Simon Ståhlberg; Blai Bonet; Hector Geffner

doi:10.24963/kr.2023/63

KR2023

Proceedings of the 20th International Conference on Principles of Knowledge Representation and Reasoning

Rhodes, Greece. September 2-8, 2023.

Edited by

ISSN: 2334-1033
ISBN: 978-1-956792-02-7

Learning General Policies with Policy Gradient Methods

Simon Ståhlberg(Linköping University)
Blai Bonet(Universitat Pompeu Fabra)
Hector Geffner(RWTH Aachen University, Linköping University)

PDF

BibTeX

https://doi.org/10.24963/kr.2023/63

Keywords

Reasoning about actions and change, action languages
Learning action theories
Symbolic reinforcement learning

Abstract

While reinforcement learning methods have delivered remarkable results in a number of settings, generalization, i.e., the ability to produce policies that generalize in a reliable and systematic way, has remained a challenge.
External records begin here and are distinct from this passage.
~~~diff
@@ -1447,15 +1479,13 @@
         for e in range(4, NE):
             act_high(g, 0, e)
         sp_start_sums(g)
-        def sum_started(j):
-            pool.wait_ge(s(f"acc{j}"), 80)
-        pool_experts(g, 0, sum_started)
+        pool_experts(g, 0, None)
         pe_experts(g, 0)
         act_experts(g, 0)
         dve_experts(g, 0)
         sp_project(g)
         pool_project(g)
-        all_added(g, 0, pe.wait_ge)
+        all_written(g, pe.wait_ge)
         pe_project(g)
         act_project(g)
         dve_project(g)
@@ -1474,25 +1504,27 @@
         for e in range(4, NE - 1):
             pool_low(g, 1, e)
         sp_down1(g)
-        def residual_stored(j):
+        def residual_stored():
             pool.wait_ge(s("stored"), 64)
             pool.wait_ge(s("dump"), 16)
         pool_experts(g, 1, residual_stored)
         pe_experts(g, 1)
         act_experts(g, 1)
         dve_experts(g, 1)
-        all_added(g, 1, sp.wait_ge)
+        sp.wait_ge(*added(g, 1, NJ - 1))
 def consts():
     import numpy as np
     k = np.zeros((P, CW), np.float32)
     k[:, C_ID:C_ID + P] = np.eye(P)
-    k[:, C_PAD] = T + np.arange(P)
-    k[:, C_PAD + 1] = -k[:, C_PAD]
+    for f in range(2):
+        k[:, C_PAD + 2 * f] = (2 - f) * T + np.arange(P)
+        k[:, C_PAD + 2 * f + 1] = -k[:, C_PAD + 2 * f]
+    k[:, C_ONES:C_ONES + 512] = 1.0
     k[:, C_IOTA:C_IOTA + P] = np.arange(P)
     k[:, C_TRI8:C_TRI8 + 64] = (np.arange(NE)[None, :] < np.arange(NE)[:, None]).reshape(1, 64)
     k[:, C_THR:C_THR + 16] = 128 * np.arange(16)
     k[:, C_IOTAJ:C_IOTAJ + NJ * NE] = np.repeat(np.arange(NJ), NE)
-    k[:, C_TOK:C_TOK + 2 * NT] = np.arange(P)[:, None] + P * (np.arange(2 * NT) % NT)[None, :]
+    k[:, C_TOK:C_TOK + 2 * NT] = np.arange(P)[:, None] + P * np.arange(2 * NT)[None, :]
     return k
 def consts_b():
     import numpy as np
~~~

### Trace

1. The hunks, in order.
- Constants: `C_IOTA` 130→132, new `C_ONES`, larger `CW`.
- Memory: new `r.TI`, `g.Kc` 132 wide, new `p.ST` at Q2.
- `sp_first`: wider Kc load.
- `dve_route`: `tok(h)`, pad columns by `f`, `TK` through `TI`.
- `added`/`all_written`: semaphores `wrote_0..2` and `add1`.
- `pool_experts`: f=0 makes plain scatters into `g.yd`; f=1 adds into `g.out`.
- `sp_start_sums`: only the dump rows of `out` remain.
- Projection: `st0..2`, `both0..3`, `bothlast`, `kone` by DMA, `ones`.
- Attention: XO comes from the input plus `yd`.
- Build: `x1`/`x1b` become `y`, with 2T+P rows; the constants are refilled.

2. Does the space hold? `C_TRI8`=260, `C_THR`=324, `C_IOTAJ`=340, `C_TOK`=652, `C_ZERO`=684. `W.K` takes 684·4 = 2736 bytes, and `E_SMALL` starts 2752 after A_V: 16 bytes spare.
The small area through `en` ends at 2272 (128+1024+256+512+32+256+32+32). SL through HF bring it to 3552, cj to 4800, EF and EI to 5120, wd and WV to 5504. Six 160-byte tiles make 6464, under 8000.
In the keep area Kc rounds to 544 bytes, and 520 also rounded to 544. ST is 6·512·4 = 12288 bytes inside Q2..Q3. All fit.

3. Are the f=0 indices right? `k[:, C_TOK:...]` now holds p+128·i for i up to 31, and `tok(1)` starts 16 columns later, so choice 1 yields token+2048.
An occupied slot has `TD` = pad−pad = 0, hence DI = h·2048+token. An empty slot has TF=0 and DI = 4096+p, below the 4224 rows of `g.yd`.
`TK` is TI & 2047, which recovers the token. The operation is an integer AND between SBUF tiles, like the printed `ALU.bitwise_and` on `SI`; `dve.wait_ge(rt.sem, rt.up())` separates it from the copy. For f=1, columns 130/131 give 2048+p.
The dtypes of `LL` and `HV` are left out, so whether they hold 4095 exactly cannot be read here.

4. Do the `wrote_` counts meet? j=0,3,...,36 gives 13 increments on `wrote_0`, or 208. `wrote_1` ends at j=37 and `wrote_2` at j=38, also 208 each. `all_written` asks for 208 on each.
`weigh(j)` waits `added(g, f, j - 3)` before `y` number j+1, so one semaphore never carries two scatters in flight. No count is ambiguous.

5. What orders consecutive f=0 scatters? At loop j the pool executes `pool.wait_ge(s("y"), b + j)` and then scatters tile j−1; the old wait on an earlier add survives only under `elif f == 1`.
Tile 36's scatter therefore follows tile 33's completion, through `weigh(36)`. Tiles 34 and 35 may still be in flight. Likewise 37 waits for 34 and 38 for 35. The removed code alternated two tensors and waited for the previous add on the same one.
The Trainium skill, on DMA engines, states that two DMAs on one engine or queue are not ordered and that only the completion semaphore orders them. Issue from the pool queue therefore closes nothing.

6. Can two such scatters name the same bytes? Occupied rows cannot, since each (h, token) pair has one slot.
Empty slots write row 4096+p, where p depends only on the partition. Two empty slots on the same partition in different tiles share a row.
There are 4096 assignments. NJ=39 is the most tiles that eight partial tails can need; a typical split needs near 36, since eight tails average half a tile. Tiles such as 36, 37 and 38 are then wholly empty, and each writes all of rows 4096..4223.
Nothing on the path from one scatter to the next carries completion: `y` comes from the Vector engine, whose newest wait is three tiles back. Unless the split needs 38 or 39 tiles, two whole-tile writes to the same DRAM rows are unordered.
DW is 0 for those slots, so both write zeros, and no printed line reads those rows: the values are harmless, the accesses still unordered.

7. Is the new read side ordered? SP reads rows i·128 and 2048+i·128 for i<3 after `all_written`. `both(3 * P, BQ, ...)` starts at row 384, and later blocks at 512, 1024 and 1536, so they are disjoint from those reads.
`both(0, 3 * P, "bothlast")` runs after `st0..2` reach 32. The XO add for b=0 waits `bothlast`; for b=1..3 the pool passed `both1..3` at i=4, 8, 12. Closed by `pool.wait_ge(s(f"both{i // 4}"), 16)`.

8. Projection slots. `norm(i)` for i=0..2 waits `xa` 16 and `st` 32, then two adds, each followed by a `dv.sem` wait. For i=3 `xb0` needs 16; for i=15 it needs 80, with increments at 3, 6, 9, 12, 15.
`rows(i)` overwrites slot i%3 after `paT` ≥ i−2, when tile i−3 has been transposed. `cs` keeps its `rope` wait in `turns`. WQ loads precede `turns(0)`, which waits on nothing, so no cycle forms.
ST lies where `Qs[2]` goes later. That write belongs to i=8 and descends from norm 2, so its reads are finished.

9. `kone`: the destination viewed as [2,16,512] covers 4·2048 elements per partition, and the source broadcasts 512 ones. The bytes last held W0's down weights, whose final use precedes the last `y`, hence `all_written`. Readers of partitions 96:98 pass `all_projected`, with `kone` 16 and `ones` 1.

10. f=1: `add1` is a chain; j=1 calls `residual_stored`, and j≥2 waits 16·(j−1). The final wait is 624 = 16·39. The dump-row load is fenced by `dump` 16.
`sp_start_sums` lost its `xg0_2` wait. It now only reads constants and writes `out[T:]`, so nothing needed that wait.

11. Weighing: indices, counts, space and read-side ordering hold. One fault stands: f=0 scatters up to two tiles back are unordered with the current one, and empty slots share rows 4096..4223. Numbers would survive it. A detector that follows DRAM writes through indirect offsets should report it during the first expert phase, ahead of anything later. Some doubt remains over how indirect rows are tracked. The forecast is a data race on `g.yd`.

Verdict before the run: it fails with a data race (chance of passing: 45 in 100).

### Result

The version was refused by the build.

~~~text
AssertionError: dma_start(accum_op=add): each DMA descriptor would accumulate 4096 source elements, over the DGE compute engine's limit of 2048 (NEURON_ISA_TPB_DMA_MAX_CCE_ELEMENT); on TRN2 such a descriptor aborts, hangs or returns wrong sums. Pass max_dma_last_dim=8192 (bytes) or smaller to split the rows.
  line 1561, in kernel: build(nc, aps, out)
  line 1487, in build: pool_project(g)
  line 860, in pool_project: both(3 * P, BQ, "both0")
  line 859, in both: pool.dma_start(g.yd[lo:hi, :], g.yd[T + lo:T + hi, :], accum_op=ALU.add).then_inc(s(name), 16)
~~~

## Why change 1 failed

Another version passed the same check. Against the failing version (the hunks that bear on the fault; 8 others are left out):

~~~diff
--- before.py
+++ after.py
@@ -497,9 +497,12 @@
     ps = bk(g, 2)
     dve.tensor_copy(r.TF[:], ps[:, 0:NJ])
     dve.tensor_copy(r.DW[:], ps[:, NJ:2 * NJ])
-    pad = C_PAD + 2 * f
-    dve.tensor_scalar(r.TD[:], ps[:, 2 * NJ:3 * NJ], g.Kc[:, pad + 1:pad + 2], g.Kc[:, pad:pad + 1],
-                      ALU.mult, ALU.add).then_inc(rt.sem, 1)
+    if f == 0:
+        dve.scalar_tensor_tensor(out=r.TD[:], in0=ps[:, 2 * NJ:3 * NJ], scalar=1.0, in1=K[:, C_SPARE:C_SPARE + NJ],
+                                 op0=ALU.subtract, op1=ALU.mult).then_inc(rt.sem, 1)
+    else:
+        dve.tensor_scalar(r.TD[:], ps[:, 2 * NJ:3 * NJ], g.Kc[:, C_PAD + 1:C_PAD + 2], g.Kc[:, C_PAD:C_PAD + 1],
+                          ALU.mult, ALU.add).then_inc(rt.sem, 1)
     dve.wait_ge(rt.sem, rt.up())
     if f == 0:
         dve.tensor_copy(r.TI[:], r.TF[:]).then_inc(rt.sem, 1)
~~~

The problem of generalization has been addressed formally in classical planning where provable correct policies that generalize over all instances of a given domain have been learned using combinatorial methods. The aim of this work is to bring these two research threads together to illuminate the conditions under which (deep) reinforcement learning approaches, and in particular, policy optimization methods, can be used to learn policies that generalize like combinatorial methods do. We draw on lessons learned from previous combinatorial and deep learning approaches, and extend them in a convenient way. From the former, we model policies as state transition classifiers, as (ground) actions are not general and change from instance to instance. From the latter, we use graph neural networks (GNNs) adapted to deal with relational structures for representing value functions over planning states, and in our case, policies. With these ingredients in place, we find that actor-critic methods can be used to learn policies that generalize almost as well as those obtained using combinatorial approaches while avoiding the scalability bottleneck and the use of feature pools. Moreover, the limitations of the DRL methods on the benchmarks considered have little to do with deep learning or reinforcement learning algorithms, and result from the well-understood expressive limitations of GNNs, and the tradeoff between optimality and generalization (general policies cannot be optimal in some domains). Both of these limitations are addressed without changing the basic DRL methods by adding derived predicates and an alternative cost structure to optimize.